Lisa:  I think from the perspective of a care manager working for Intervention Associates, it’s a professional who is familiar with working in the medical field and participating in a lot of different challenging conversations with medical professionals and family members—knowing what questions to ask, knowing how to guide the family through any process even if it’s not hospice but just any difficult decision. Is someone safe to leave the hospital? Maybe they’re in the hospital and they’re getting pushed out because they’re “medically stable” for discharge, but there are still some things that are pending and we’re not comfortable with it. So, it is trying to advocate for them to stay until things have resolved and just trying to navigate. What’s the difference between Medicare and Medicaid?  What benefit is it to them having someone under Medicare? What are they entitled to? Or if they’re going home and they need 24-hour care, it’s setting up that 24-hour care and checking in on those caregivers to make sure that they’re doing what needs to be done for that particular client.

Etta:  Do you have a favorite superhero?

Lisa:  I’m not a huge fan of, I guess, fictional superheroes characters, more so would be your real-life superhero. And maybe it might sound a little cliché, but I think my favorite superhero in my life would be my mom. She’s always empowered me and instilled in me that I could do whatever it is I wanted to do in life no matter how crazy it seemed. Maybe it wasn’t decisions or choices that she necessarily would’ve made but having that support. And she raised the family. She went back to school later in life. She graduated; she worked as a teacher. Now that I am a parent and working, I finally recognized what she did in her life to help me and her family succeed and be a good, loving, and caring family.

Etta:  I think she certainly prepared you well for life! I always feel for these complex areas in life, you have to almost be bred for them.
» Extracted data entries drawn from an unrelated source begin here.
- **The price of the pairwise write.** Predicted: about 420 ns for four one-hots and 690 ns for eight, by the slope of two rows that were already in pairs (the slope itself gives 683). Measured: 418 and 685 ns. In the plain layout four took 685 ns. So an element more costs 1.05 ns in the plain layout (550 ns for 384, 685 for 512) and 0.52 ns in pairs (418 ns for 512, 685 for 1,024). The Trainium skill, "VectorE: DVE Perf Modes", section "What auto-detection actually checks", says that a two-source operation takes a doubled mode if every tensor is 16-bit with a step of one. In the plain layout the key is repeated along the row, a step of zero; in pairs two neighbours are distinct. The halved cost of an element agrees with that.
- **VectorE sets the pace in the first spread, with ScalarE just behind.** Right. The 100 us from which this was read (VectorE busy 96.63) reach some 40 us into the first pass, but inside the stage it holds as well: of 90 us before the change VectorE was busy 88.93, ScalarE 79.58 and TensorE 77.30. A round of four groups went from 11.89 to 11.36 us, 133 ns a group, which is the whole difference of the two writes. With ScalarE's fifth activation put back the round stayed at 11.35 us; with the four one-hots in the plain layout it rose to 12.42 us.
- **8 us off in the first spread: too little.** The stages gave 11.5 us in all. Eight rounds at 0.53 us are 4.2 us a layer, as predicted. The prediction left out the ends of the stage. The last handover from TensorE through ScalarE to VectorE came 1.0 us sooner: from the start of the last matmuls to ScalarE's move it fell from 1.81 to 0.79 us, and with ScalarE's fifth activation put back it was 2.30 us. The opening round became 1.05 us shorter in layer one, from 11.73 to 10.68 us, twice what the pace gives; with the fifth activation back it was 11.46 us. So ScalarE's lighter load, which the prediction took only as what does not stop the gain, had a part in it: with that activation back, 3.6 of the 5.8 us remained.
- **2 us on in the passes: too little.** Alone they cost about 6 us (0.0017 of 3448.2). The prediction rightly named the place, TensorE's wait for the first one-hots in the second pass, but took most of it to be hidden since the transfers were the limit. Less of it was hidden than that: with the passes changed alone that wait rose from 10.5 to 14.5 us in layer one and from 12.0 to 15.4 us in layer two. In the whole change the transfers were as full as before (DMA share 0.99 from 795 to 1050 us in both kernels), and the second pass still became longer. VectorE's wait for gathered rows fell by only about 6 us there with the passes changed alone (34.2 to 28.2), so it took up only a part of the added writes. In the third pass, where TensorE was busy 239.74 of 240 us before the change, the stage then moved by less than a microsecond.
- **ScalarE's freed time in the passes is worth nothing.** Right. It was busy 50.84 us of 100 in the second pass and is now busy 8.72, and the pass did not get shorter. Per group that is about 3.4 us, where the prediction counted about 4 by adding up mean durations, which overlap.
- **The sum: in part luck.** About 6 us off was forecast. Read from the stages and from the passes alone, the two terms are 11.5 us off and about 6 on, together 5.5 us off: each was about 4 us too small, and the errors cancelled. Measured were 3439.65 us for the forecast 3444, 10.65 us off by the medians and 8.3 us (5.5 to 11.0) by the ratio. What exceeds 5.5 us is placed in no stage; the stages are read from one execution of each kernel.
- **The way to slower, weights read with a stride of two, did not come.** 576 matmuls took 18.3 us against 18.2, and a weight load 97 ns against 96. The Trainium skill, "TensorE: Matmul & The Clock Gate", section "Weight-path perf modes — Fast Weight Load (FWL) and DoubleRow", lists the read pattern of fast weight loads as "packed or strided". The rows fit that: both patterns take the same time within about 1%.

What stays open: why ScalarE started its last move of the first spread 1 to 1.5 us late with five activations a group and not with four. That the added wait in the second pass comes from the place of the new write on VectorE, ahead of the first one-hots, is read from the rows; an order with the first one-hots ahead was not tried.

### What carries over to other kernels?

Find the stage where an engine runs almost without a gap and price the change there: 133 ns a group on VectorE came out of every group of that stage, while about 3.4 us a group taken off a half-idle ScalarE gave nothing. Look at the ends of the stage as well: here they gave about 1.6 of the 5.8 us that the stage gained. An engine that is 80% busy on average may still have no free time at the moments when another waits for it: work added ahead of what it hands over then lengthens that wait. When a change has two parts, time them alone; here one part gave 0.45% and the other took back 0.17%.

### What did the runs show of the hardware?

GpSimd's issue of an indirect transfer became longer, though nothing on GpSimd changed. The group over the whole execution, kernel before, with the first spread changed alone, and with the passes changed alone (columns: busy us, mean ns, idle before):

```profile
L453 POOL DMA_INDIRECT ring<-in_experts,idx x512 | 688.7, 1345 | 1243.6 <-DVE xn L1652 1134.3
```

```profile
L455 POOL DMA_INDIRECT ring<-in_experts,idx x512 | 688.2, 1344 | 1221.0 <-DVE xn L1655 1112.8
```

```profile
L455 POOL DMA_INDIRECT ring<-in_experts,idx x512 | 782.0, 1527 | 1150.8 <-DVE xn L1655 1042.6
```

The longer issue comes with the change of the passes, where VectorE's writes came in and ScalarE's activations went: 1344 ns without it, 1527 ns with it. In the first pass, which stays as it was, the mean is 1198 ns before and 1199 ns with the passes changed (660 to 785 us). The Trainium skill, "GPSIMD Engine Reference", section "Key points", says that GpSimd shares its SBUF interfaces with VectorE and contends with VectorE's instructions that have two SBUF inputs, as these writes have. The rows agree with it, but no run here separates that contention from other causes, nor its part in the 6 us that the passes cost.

Lisa:  I feel like it takes a different special person to work with different populations, so I definitely feel like this area is definitely my calling. It’s what I’m comfortable with. I’ve been thrown into many different unprepared situations and I’ve been able to navigate them based on my comfort level with the clientele, the conversation and been able to work through it in a way that maybe not in that particular moment we’re successful working together, but we’re able to work on a relationship and become successful in the end. The end goal is work towards that together.

Etta:  What would you like to say to families or someone considering working with a professional care manager?

Lisa:  We say to families that working with the care manager means then you go back to being their loved one, you go back to being their daughter, their son, their sister, their brother, and you’re not the person who is seen as the person running their life and not allowing them to do certain things. You can put that on to a professional who can then, in some ways sometimes, be the “bad guy.” By “bad guy” I mean advocating for them, making sure things are being done that maybe they wouldn’t know otherwise, and making sure that their day-to-day care needs are met. They’re taking their right medications; they’re getting to their doctor’s appointments; they’re getting the medical treatment they need, and then reporting back to the family. So the family can then be a positive support to their loved one instead of perhaps seen as that nagging loved one who keeps making decisions without their loved one’s inputs.

Etta:  Lisa, thank you for sharing about your work. It’s not often we get to have conversations about end-of-life care, so this was quite insightful and extremely informative.

Lisa:  Thank you. I appreciate the time. Hopefully it’s conveyed about how passionate I am about not only what I do at Intervention Associates but also what I do with working with the particular population that I enjoy working with. I could talk about it for hours and just the different situations that come up. At the end of the day, it’s an honor and it’s a privilege each and every client and family that I have come in contact with and continue to come in contact with that I’m trusted to be such an important role in their life. It’s amazing.